Reading Scripture Fixed and Free

Let us begin by clearing up the old confusion between the man who loves learning and the man who loves reading, and point out that there is no connection whatever between the two.

– Virginia Woolf, “Hours in a Library” in Times Literary Supplement, 30 November 1916.

I am convinced that hardly a Christian reads the Bible. We may crack its spine every morning, study it groups, or vocalize it in services, but we never, ever, actually read it.

That’s because we use the Bible. We approach Scripture with the specific agenda of learning from it. We burn through four chapters a day to complete it in a year, distill theological principles from paragraphs, and make moral applications from the Decalogue.

Portrait of Virginia Woolf by Roger Fry via Wikimedia Commons

Portrait of Virginia Woolf by Roger Fry via Wikimedia Commons

Learning from the Bible is undoubtedly good, but when is the last time that you just read it? Not to prepare for a lesson or to discern a principle or to understand theology but merely to rest inside a narrative? To feel the energy between sentences, to let a poem’s emotion wash over you, to feel the horror of Judges 19 and sublimity of Psalm 23? Maybe never. But this is what reading is. It’s approaching a text with the agenda of mere enjoyment.

But we don’t enjoy the Bible. We use it as a vehicle to get us somewhere else — to another spiritual reality, a different moral space, a more developed theological perspective. We hardly ever linger within its pages, asking it to do nothing else than capture our imagination. But surely this is one of the things its editors desired. Why else would they have assembled a canon that contains genealogies, cosmologies, etiologies, biographies, narratives, laments, liturgies, letters, credos, contracts, visions, riddles, oracles, apocalypses, histories, hymns, parables, proverbs, poems, laws, ordinances, reports, dreams, encouragements, rebukes, songs, and speeches when they could have saved some ink by giving us a few bullet points of doctrine, some ethical guidelines, and a barebones narrative?

It seems that the Bible was intended to nourish the entire person, not merely shape our beliefs and guide our behavior. Otherwise, the poetic and literary nature of the Bible is purely superfluous. Yet, most of us never take a break from studying the Bible to read it.

There are several reasons for this but perhaps the biggest stumbling block is our conception of what Scripture is. We think of it as a divine handbook, a love letter, a depository of data to fuel research, or a story of salvation history and then we strip mine it for information. Rarely to do we consider it a work of art or a cultural expression that could shape our aesthetic. But why not? The mere fact that it contains poetry should be enough to convince us that Scripture has an artistic nature in addition to a didactic one.

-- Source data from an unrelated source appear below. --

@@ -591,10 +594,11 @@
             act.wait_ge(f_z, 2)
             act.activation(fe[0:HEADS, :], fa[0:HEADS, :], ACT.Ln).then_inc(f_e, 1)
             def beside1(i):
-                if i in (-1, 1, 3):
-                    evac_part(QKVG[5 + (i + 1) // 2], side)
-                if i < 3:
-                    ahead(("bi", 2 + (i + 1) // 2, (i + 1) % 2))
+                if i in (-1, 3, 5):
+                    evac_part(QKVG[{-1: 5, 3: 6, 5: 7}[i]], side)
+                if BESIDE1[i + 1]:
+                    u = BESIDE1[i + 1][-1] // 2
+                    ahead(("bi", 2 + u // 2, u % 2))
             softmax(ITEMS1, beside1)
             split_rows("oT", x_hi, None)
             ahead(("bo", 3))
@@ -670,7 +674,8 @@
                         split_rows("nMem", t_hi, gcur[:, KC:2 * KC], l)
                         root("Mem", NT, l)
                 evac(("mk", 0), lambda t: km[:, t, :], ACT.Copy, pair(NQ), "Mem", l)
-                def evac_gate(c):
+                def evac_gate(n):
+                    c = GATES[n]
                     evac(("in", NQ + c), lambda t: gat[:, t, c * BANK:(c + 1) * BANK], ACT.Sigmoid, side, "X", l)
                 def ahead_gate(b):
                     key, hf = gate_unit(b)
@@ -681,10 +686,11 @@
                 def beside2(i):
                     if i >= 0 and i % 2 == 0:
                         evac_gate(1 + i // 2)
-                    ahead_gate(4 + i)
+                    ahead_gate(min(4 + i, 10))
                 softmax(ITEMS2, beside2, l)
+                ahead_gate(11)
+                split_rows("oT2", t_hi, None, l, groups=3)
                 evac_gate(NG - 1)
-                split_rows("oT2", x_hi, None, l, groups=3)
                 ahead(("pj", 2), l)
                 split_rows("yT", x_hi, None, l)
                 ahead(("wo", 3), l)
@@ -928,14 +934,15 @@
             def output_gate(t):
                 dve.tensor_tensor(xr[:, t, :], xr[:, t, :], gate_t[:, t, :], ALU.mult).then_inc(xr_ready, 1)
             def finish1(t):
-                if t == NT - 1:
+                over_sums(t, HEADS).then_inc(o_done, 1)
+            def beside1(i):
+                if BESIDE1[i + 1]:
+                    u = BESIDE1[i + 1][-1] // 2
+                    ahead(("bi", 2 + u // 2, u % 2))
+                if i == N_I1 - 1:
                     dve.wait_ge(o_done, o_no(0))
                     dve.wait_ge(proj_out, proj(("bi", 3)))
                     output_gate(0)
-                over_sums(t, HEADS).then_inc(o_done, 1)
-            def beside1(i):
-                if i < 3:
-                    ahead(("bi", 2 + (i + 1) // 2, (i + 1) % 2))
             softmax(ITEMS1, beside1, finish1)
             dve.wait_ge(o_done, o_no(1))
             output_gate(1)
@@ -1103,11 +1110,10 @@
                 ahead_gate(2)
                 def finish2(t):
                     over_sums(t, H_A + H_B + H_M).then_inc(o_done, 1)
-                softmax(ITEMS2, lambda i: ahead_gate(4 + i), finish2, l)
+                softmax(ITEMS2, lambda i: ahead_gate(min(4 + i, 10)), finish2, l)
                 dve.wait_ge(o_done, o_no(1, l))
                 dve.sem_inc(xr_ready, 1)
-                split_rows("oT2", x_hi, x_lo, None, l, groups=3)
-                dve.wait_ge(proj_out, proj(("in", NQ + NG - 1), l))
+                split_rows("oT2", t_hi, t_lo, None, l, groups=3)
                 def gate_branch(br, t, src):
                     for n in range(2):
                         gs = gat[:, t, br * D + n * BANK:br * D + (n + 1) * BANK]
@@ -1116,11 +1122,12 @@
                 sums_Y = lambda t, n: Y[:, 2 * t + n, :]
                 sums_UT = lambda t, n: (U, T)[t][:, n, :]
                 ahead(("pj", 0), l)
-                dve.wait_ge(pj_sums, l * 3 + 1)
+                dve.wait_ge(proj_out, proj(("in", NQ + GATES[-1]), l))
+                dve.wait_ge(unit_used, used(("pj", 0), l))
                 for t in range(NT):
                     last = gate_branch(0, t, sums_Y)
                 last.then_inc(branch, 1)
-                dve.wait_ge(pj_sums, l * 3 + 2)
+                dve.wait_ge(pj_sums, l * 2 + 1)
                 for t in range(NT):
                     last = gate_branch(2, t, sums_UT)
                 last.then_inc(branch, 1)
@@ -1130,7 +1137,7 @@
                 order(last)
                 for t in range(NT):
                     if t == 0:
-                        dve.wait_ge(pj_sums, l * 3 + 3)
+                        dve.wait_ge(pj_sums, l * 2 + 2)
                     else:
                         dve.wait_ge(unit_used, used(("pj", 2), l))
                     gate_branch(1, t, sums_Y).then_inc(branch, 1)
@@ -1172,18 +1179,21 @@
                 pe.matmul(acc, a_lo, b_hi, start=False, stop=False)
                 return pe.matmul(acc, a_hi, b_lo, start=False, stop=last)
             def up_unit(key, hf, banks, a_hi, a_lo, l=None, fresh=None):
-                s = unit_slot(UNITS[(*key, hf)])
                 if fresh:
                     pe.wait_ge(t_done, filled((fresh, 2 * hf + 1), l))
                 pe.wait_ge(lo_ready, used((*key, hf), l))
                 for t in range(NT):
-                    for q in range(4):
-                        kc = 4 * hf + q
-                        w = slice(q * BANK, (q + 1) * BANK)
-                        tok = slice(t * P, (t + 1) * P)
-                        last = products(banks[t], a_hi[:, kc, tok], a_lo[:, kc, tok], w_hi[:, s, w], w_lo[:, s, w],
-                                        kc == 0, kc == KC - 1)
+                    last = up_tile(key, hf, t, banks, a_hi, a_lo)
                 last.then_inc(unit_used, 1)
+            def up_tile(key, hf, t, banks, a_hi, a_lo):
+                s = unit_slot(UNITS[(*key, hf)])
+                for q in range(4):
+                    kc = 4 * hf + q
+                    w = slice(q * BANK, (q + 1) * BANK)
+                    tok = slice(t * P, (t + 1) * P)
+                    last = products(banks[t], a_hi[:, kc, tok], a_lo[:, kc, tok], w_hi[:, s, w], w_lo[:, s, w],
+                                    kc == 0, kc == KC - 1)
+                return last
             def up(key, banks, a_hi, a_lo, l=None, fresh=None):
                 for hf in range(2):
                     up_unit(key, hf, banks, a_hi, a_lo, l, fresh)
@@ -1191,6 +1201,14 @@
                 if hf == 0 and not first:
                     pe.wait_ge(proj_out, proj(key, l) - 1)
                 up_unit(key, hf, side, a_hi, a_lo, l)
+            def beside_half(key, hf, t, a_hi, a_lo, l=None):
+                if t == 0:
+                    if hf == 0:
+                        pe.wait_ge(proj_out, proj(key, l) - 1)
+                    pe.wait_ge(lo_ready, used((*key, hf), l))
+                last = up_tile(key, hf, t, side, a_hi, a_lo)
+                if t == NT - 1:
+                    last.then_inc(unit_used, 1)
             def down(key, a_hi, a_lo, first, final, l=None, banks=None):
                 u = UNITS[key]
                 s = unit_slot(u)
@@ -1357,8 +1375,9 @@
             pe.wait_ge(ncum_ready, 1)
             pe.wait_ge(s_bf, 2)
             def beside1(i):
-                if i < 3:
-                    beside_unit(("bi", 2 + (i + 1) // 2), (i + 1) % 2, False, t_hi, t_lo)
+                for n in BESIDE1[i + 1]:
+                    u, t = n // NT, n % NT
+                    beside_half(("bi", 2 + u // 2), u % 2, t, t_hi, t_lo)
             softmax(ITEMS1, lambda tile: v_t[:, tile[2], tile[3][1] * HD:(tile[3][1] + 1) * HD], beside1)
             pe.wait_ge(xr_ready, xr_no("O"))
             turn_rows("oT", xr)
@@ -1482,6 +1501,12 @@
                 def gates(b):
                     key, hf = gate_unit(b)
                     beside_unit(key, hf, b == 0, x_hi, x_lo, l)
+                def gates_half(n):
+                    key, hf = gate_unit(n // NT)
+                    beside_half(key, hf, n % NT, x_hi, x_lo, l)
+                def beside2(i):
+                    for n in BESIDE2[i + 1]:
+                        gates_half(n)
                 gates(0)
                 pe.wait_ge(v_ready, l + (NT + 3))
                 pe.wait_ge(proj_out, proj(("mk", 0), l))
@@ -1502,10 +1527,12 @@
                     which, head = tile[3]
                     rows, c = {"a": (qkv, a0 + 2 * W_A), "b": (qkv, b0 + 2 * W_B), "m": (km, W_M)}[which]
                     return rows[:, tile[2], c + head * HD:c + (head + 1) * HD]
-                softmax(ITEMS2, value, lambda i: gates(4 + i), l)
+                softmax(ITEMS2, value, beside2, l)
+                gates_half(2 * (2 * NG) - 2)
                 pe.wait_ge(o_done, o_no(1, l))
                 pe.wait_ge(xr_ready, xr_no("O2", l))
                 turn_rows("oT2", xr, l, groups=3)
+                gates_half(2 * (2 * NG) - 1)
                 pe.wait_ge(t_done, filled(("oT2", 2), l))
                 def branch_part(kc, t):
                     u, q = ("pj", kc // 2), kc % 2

Many Christians approach the Bible through a rigid system — a liturgical calendar, a prescribed reading schedule, or a daily quota. This is tremendously problematic if these are the only ways in which we relate to our most sacred text. Potentially, the Bible becomes another task that we tick off our to-do-list. We need to cultivate times of unstructured reading. To borrow a phrase from Alan Jacobs, we need to read at whim. If the desire arises to read a Psalm or a Pauline letter, or, dare we say, Leviticus, and it’s not the specified passage for the day, carve out a few minutes and soak in it.

But equally problematic is the person who reads the Bible with no rhyme or reason, retweeting a random verse here and flicking open a Bible to whatever page there but never getting around to finishing an entire narrative. There’s hardly a chance that this person will enjoy the Bible’s story lines or integrate its teachings into coherent ideas. The books that make up the whole were intend to be read through. If we treat the Bible like a jumble of hypertexts and bounce around its pages we will never appreciate it in the ways its authors intended.

There is an inherent tension in our relationship to the Bible. This tension is similar to the ways in which Jewish tradition approaches prayer — certain prayers are to be recited at particular times but petitions should also flow out of the heart. Prayer demands both keva (set times of recitation) and kavanah (spontaneous intention). We could loosely translate these terms as “fixed and free.”

Like prayer, the Bible is best read fixed and free. Impromptu sessions should accompany liturgical recitations and whim should interrupt schedules. In addition, we should read the Bible for enjoyment as well as study it for understanding. To a large degree these are very different acts but embracing the Bible more fully involves holding together the tension of keva and kavanah.